Building your digital library of music scores

je crois snippetRegardless of the genre of music you sing, you will need to have sheet music easily available for yourself and those with whom you collaborate.

I would suggest that you use one of the many cloud storage accounts like iCloud, Sugarsync, Dropbox, or Google Drive as the location for your library. The free accounts have enough storage space to hold a huge library of scores. As of this writing, Google Drive allows for the largest amount of free storage. As a backup, it’s a good idea to occasionally copy everything to a flash drive for those times when internet access isn’t available.

If you have paper scores, you might want to convert them to digital as each gig comes up. This is less overwhelming than converting your whole library, which might be overkill in the long run.

Equipment needed:

  • A scanner to transfer paper scores to digital files.
  • A flash drive, so that you can print scores from any computer regardless of internet access
  • A cloud-based account where your scores will be accessible anywhere there is internet access.

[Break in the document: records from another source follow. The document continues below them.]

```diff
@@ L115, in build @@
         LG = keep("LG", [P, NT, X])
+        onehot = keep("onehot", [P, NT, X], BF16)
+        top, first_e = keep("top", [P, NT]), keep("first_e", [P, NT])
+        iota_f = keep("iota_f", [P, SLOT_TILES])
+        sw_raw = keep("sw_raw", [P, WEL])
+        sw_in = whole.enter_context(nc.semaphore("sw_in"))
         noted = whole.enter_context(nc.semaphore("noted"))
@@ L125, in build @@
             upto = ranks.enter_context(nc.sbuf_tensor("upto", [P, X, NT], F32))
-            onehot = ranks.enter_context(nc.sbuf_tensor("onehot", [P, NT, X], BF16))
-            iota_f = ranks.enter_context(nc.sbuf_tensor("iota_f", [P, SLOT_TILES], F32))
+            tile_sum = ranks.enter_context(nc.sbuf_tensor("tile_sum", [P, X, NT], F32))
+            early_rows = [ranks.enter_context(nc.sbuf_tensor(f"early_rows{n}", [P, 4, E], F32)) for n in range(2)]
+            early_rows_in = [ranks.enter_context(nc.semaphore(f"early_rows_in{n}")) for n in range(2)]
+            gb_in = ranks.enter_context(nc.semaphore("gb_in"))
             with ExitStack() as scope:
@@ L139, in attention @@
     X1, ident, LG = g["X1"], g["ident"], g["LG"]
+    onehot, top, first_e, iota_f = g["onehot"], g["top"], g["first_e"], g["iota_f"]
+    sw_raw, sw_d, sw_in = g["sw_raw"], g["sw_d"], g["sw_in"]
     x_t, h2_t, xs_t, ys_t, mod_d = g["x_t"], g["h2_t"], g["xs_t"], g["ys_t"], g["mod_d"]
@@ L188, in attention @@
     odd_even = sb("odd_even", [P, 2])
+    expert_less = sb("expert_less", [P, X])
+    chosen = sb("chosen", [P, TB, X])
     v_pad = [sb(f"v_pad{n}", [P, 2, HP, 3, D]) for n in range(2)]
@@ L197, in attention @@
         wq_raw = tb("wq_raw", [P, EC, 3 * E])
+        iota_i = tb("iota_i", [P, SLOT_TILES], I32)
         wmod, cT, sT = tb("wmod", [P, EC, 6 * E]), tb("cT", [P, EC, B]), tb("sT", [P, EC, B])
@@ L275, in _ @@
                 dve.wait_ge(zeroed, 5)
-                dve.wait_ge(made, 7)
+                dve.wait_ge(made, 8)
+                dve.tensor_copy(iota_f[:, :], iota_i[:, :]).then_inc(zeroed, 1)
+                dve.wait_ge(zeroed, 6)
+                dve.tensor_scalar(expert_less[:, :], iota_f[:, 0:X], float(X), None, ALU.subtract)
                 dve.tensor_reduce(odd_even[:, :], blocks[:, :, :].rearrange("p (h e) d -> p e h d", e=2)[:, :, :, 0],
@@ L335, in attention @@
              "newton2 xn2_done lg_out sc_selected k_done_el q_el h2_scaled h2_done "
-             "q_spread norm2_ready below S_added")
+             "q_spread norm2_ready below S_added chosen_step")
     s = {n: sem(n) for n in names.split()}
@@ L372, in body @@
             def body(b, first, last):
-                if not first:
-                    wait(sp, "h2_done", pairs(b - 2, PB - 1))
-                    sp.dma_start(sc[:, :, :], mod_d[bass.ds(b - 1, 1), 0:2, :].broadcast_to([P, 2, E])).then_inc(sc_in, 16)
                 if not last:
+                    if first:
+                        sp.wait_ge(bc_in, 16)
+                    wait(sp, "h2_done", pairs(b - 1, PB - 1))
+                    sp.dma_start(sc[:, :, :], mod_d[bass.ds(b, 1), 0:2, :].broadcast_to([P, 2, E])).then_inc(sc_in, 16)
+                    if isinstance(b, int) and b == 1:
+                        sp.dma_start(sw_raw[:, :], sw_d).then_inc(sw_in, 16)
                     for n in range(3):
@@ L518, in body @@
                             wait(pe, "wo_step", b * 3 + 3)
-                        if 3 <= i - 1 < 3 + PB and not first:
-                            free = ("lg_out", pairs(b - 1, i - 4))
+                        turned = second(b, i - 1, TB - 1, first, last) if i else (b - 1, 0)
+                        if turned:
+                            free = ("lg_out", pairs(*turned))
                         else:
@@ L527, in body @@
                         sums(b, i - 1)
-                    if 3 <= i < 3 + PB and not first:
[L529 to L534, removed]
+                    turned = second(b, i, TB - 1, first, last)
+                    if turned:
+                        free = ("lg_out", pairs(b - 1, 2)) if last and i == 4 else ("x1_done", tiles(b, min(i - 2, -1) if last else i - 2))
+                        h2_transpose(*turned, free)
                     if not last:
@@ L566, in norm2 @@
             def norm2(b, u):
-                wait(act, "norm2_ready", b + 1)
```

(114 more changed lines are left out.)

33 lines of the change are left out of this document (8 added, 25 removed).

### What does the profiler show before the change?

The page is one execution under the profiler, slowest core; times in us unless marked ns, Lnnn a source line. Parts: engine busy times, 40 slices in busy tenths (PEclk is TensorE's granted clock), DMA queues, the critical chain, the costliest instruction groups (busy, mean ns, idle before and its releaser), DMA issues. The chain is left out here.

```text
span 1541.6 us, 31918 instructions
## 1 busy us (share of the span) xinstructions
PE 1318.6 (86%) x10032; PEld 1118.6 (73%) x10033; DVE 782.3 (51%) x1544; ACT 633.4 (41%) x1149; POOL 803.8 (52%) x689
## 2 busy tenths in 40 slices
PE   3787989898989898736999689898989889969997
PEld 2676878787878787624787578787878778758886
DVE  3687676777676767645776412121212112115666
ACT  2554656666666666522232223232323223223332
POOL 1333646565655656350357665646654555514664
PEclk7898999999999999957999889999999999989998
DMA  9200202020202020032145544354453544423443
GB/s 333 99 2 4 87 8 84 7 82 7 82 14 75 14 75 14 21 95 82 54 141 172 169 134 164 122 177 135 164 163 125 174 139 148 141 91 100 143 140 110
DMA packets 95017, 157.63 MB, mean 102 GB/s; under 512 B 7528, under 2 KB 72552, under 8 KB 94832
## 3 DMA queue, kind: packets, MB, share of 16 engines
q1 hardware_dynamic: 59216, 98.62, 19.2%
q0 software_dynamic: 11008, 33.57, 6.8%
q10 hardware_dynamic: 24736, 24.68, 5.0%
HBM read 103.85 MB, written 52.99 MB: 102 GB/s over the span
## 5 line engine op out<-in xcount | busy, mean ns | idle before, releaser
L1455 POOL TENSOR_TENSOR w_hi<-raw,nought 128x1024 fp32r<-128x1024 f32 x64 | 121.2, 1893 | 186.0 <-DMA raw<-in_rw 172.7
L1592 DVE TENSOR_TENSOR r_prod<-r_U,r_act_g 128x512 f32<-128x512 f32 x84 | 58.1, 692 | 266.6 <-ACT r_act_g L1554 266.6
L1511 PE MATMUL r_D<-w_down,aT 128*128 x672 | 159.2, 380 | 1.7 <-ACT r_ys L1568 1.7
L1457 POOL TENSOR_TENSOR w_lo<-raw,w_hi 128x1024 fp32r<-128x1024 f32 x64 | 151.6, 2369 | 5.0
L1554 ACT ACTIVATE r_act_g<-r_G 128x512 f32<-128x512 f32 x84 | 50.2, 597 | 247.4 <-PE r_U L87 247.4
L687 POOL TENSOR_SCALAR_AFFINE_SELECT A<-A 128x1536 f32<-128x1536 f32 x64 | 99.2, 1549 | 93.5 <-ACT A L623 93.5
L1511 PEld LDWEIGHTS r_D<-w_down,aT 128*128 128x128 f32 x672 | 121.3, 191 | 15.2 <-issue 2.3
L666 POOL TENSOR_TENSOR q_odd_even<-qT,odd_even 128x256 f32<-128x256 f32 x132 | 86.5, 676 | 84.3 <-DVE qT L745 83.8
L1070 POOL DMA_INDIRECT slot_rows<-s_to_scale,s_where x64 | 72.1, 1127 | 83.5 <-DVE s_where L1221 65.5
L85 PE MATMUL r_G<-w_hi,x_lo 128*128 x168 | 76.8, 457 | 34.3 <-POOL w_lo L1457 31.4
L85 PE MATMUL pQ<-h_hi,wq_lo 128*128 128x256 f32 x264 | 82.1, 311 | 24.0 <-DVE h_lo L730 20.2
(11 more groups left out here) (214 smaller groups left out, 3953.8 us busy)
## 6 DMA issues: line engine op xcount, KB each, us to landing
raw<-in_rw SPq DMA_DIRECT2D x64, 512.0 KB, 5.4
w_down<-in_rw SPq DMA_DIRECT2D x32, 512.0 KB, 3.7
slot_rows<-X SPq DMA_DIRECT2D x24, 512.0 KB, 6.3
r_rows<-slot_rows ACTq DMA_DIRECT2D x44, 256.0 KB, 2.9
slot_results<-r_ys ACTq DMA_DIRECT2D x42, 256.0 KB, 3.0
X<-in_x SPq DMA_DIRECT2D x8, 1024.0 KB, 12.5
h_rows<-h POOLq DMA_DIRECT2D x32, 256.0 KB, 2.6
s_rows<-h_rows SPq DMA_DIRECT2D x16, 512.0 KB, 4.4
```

A lot of the work of creating digital scores has been done for you already. If you are a classical singer, hundreds of thousands of public-domain scores are available on sites such as:

IMSLP – Petrucci Music Library

University of Rochester Sibley Music Library

There are many other resources out there for obtaining digital scores in all genres.

About formats

The most common file type is PDF. I would advise that you stick to that format, since it will be the easiest to share and it scales well to different paper and screen sizes.

If you are scanning a paper score, use your scanner’s settings for a black and white document and set the resolution to 300dpi. This will keep file sizes smaller and make for a legible score. If you use a higher dpi you will have a very sharp looking score, but a much larger file size. After scanning, your scanner software will give you an option to save as a PDF. Saving to other formats is not usually useful for sharing, printing, and performing.

A typical mp3 of a 3 minute song is about 3MB in size. A well-scanned PDF of the score for that song might be around 300kb. That’s a 10-fold difference. That comparison might help you in planning for your storage needs. That would work out to over 16,000 pages of scores per GB of storage.

For each pdf I download or create, I use this file naming convention:

Classical music: Composer-Title [sometimes also add key for art songs]:
Brahms – Wiegenlied E-flat
León – A ti high

Other music: Either Composer-Title or just the Title [sometimes add key]:
Porter – Katie went to Haiti in G
Yesterday in F

I do this because classsical music has many similar titles and popular music usually has unique titles. Whatever you do, make sure that you name files meaningfully so that you can find them later.